▶ [EXERCISE DESCRIPTION]:
Among the records that follow, find the line with "125.95 us |" and the line with "of the span |". Set down those lines and all lines between them exactly, without adding anything.

-=-=-

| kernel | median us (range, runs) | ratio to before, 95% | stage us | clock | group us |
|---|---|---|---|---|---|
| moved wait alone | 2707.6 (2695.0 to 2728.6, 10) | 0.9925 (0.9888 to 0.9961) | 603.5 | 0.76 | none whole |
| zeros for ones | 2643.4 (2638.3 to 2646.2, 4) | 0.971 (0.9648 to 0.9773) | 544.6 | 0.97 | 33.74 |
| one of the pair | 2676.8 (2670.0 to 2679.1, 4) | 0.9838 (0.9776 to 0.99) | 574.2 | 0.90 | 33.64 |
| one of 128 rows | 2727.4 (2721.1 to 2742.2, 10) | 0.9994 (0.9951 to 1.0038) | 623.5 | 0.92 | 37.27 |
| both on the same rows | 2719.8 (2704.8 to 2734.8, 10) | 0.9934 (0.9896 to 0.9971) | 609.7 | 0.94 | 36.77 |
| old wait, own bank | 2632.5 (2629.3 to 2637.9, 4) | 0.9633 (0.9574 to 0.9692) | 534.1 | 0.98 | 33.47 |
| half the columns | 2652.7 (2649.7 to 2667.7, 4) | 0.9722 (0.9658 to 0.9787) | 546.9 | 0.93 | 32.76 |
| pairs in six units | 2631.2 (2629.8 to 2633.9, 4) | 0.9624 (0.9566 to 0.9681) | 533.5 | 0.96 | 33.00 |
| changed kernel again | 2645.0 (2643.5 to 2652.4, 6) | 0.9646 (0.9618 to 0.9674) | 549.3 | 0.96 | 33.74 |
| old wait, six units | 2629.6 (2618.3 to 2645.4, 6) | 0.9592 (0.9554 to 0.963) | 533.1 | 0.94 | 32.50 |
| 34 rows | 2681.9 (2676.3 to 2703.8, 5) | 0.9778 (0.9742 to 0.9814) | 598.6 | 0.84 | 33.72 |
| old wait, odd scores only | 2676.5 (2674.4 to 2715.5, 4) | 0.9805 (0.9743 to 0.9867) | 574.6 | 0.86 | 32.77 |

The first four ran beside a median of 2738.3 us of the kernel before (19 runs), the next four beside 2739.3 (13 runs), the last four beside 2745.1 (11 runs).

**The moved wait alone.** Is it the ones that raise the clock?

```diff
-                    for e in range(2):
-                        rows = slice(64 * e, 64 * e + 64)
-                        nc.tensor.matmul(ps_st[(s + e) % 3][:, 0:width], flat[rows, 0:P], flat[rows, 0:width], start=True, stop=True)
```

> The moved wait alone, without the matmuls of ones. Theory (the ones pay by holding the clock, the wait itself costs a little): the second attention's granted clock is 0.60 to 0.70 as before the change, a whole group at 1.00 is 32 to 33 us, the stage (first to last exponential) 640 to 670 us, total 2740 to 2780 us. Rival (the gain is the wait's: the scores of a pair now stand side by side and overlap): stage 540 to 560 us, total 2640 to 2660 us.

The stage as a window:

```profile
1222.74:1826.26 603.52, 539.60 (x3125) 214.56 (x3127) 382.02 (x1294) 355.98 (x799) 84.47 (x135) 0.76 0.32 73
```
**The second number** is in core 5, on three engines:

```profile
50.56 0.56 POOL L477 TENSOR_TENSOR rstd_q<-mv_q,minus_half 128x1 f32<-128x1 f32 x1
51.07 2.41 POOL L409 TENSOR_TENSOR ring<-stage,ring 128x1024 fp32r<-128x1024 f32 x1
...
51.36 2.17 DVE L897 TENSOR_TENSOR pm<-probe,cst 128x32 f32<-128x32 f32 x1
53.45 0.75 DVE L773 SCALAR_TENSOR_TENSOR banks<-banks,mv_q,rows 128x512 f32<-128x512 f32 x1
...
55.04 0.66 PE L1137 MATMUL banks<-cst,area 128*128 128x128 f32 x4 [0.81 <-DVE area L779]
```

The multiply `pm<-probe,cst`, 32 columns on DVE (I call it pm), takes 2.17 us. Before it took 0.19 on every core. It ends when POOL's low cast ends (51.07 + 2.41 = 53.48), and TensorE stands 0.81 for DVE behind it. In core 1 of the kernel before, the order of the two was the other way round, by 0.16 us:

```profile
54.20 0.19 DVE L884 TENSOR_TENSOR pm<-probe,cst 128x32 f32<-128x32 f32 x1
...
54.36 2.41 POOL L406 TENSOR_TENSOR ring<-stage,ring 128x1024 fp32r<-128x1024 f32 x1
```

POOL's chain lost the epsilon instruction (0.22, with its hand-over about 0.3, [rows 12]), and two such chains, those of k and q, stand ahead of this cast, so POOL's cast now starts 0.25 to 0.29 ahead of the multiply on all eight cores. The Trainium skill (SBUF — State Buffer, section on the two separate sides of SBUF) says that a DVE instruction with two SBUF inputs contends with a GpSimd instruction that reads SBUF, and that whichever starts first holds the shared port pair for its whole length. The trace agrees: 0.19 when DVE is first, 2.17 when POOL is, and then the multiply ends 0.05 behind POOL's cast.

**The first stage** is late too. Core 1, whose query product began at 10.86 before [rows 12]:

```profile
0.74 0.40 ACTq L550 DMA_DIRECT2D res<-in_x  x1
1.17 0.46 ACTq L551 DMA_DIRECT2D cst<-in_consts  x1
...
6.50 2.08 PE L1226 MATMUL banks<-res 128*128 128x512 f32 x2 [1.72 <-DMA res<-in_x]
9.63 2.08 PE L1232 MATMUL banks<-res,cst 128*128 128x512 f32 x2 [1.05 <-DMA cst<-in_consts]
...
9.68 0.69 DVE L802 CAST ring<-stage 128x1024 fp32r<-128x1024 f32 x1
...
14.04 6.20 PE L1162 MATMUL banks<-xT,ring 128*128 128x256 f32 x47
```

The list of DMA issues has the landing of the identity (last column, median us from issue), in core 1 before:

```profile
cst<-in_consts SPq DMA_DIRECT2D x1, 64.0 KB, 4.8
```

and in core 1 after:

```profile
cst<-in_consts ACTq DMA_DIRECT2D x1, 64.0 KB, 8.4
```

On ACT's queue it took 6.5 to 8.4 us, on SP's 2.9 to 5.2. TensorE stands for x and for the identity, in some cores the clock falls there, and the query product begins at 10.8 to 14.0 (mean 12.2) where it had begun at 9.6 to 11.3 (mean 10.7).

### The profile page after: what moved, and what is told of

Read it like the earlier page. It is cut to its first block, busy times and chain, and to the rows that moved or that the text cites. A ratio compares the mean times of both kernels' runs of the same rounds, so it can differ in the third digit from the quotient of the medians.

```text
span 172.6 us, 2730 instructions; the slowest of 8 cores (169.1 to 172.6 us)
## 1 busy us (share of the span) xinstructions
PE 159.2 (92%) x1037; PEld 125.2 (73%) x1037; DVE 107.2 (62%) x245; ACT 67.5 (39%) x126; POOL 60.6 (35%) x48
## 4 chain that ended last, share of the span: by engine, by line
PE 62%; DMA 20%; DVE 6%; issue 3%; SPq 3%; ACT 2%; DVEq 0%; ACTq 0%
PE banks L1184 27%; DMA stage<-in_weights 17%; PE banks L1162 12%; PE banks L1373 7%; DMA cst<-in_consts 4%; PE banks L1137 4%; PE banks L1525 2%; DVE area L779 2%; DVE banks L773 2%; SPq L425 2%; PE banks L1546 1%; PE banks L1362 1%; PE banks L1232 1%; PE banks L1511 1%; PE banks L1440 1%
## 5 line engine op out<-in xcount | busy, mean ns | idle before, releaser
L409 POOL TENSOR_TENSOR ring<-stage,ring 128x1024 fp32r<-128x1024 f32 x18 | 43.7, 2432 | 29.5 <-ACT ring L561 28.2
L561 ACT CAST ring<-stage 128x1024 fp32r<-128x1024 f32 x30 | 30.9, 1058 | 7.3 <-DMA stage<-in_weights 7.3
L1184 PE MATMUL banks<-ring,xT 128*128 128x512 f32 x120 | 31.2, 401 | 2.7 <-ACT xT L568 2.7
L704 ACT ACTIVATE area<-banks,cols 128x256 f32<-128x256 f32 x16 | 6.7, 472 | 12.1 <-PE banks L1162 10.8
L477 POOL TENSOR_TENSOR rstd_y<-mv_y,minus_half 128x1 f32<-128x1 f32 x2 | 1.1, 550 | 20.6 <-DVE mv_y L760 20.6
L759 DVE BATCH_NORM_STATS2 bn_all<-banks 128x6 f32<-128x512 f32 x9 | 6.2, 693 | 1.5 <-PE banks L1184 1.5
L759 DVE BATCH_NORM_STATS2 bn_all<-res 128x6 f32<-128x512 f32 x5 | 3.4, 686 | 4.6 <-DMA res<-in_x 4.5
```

-=-=-

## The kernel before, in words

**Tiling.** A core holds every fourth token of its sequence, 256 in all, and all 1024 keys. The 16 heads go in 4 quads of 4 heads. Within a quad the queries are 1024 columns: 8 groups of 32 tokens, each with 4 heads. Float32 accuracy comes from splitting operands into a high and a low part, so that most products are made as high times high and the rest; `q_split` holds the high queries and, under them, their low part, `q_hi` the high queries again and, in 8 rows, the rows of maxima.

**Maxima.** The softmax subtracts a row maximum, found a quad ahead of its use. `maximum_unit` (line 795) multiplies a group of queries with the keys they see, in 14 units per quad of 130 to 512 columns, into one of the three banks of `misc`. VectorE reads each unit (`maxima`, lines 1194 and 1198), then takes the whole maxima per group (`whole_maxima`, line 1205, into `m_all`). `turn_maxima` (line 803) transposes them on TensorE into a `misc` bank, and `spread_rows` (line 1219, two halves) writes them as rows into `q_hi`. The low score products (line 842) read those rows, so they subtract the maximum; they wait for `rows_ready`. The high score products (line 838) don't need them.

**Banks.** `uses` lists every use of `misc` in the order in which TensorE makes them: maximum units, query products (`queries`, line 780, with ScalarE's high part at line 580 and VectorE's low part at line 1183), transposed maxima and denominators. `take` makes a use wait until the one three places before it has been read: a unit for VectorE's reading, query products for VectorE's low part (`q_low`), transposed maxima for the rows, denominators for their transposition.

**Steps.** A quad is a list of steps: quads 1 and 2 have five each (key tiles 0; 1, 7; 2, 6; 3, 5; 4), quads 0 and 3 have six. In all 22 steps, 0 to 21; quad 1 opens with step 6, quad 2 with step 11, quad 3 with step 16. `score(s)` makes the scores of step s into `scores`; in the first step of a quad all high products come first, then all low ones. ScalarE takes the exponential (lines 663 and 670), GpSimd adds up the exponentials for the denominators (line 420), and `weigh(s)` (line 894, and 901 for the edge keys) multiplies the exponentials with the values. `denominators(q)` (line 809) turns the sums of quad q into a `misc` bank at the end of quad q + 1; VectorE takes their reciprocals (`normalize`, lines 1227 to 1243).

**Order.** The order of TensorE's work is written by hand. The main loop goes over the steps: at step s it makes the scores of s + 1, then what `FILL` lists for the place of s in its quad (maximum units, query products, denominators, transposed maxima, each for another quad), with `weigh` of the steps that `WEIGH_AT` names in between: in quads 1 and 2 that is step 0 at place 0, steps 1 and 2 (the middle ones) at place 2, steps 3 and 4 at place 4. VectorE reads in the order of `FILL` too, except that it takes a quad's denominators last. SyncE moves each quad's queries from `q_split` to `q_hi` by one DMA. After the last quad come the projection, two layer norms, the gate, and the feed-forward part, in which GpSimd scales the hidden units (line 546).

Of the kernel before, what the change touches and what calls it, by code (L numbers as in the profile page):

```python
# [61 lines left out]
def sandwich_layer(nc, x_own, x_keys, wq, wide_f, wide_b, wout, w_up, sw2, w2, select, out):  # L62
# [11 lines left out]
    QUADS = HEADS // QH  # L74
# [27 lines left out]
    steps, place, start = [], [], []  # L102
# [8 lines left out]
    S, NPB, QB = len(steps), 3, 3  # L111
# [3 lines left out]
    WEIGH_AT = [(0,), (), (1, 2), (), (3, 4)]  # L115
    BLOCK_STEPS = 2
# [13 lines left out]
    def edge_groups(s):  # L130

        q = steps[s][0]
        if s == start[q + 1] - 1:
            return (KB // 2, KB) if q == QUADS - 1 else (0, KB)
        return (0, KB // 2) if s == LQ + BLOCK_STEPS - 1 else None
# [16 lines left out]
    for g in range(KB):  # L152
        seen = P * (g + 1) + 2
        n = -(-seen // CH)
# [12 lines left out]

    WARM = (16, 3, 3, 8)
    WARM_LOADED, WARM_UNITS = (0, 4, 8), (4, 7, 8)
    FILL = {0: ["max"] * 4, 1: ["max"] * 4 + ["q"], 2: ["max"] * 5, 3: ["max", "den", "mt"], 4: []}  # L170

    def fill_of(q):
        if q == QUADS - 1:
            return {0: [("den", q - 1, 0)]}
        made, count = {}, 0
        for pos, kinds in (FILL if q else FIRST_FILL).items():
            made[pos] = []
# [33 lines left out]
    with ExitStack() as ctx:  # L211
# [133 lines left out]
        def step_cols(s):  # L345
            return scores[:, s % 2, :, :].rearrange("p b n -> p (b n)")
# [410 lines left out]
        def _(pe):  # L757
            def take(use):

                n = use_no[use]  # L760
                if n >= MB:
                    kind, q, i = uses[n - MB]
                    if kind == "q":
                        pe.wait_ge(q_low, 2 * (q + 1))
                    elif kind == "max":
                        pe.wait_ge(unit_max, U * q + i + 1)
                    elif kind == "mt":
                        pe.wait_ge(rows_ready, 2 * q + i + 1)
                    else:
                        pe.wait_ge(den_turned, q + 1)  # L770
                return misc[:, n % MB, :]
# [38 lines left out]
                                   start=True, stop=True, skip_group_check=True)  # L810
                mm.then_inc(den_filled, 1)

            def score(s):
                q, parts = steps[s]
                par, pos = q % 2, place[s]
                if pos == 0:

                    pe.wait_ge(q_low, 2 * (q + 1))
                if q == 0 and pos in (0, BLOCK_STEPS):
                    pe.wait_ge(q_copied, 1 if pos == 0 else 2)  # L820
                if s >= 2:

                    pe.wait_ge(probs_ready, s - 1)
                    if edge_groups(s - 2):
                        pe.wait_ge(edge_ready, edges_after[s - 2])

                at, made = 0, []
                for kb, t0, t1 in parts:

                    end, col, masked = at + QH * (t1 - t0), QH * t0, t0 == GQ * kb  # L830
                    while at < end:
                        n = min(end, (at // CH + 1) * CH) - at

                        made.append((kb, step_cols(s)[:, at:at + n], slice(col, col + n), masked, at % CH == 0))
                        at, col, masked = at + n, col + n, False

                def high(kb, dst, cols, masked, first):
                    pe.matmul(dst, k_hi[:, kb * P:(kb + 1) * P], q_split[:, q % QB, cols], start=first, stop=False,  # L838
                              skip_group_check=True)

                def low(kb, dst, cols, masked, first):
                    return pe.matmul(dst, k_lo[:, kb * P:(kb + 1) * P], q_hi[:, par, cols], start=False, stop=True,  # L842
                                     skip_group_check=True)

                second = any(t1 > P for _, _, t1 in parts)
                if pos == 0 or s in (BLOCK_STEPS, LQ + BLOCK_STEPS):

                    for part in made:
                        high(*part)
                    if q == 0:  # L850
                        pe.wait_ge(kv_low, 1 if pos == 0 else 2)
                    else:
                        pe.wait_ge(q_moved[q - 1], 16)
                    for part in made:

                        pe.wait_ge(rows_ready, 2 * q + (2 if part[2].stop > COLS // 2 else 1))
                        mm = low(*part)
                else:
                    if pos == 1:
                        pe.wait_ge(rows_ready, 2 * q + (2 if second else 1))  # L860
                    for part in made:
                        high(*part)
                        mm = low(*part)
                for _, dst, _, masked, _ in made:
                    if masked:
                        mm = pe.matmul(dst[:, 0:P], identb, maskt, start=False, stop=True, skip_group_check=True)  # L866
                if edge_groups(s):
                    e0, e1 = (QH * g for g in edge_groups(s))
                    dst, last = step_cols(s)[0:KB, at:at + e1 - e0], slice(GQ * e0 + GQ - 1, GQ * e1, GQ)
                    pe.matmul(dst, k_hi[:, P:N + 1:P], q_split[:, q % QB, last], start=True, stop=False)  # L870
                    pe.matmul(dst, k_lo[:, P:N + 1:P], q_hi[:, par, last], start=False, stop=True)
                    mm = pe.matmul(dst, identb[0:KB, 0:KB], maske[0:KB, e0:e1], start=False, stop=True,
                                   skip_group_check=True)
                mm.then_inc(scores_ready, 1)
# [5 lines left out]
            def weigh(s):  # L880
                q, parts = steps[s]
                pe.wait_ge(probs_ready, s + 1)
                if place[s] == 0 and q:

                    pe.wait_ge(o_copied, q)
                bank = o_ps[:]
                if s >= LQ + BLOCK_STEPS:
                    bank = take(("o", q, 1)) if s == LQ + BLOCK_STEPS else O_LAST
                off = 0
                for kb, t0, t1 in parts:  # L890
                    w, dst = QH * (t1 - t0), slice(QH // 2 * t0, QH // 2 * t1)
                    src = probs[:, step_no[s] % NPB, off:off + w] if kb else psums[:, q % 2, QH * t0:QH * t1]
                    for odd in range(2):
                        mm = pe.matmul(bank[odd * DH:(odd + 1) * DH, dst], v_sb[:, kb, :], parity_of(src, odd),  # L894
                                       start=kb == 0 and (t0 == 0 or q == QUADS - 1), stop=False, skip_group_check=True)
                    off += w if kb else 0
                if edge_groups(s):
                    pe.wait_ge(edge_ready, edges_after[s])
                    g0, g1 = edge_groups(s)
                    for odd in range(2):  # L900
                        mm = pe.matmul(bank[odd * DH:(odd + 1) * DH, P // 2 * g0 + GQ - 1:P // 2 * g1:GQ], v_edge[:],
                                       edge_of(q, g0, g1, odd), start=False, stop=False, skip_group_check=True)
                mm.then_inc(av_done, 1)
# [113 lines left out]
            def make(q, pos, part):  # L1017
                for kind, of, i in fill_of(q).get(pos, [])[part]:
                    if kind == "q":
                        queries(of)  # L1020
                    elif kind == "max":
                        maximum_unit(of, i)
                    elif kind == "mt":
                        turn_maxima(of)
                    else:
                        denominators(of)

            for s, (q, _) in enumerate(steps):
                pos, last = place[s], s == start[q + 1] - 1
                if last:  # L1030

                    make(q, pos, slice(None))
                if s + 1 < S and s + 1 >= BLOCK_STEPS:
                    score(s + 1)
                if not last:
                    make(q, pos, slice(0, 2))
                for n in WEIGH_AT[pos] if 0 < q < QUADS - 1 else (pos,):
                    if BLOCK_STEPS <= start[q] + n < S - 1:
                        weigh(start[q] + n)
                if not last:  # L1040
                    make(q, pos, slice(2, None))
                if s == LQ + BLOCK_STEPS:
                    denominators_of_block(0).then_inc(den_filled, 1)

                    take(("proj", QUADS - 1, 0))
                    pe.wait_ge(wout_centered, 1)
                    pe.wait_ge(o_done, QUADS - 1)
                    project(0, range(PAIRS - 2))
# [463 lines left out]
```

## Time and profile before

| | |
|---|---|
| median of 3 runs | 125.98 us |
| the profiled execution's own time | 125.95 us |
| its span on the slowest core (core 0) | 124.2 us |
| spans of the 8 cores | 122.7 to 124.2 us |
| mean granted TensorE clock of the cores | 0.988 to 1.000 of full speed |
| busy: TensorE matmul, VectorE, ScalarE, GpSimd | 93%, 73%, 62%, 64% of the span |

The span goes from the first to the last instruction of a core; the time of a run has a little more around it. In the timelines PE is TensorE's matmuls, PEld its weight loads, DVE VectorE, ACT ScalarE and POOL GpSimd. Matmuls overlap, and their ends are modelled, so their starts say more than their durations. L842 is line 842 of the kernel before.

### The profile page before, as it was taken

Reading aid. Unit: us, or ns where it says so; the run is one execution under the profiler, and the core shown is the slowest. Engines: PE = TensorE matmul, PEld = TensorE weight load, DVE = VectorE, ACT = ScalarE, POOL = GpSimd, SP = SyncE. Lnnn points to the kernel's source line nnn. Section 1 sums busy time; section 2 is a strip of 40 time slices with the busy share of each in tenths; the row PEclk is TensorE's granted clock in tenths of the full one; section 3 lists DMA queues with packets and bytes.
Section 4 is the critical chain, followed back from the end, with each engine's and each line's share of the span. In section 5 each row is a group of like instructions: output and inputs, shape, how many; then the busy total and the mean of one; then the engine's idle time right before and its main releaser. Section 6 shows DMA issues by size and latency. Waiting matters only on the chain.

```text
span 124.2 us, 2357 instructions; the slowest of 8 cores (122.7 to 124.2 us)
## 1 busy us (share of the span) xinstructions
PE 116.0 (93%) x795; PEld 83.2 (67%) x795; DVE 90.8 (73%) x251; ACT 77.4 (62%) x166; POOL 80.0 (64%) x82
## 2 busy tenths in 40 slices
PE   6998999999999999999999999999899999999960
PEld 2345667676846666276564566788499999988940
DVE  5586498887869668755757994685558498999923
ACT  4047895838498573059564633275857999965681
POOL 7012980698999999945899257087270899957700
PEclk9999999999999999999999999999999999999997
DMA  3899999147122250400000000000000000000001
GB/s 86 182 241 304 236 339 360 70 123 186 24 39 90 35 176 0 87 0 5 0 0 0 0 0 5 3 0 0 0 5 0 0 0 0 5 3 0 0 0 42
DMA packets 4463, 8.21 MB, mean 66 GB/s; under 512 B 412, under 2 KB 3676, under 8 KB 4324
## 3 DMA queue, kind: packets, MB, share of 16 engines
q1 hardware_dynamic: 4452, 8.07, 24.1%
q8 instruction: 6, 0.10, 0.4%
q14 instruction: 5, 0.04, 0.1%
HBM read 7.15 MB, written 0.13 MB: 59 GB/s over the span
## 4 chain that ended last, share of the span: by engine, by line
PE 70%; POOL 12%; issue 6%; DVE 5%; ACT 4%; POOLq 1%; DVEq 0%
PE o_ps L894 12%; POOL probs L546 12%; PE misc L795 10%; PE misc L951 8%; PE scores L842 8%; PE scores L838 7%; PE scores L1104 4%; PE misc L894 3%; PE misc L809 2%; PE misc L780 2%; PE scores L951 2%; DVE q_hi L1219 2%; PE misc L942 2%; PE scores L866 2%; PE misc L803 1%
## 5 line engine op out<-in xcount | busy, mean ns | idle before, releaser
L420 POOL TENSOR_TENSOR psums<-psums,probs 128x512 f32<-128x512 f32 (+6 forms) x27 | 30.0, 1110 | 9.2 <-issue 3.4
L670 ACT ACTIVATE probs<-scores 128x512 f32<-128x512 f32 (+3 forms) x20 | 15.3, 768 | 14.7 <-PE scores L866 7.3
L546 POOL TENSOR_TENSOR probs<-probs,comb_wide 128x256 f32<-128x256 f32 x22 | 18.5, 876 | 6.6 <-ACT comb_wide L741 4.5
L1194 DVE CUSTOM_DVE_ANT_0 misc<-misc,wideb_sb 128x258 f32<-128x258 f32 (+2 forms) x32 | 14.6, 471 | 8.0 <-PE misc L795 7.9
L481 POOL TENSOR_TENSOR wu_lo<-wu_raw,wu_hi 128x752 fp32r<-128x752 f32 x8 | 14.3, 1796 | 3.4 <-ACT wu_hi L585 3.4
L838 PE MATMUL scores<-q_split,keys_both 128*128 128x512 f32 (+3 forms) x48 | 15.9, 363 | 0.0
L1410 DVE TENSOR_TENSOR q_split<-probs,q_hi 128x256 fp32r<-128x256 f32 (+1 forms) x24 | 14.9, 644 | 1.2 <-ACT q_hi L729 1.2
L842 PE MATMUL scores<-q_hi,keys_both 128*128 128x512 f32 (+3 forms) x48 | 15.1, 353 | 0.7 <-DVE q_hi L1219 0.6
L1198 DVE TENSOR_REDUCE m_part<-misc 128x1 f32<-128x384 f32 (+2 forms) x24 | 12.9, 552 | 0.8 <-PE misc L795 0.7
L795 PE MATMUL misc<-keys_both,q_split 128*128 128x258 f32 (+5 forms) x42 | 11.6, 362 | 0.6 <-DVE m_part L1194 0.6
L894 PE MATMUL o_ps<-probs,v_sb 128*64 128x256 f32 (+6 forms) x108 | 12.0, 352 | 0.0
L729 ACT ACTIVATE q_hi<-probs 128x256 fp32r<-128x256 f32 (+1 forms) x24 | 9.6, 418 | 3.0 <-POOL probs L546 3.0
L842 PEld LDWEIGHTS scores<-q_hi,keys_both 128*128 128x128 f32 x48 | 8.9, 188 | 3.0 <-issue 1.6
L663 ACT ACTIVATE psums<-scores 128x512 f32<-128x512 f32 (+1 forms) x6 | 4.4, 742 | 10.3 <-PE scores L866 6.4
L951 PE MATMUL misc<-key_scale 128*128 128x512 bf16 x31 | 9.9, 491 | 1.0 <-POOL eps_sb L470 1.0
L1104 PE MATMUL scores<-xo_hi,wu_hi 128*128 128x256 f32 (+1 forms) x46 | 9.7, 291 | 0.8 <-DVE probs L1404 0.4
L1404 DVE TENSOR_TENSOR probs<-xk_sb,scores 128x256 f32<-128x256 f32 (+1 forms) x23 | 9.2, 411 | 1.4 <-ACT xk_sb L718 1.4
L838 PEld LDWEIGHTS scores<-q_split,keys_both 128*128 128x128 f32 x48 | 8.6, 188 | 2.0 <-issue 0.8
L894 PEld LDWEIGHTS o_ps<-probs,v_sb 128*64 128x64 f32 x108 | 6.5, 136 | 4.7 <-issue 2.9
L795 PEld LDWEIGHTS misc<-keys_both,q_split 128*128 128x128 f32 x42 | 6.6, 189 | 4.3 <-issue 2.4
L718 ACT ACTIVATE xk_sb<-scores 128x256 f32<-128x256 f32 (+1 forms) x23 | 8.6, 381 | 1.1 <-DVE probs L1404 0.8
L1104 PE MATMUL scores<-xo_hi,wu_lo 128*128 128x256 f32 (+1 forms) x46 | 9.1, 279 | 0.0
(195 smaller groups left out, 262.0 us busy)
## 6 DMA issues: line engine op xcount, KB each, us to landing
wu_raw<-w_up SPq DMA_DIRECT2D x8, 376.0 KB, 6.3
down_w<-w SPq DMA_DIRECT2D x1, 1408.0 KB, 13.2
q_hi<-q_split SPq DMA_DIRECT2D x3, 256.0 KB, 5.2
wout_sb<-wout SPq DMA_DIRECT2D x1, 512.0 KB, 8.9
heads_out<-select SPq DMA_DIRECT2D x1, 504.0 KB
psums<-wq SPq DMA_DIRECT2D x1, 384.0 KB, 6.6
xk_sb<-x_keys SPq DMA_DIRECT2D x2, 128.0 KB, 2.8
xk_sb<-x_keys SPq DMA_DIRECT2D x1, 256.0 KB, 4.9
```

-=-=-

▶ [RESULT]:
| the profiled execution's own time | 125.95 us |
| its span on the slowest core (core 0) | 124.2 us |
| spans of the 8 cores | 122.7 to 124.2 us |
| mean granted TensorE clock of the cores | 0.988 to 1.000 of full speed |
| busy: TensorE matmul, VectorE, ScalarE, GpSimd | 93%, 73%, 62%, 64% of the span |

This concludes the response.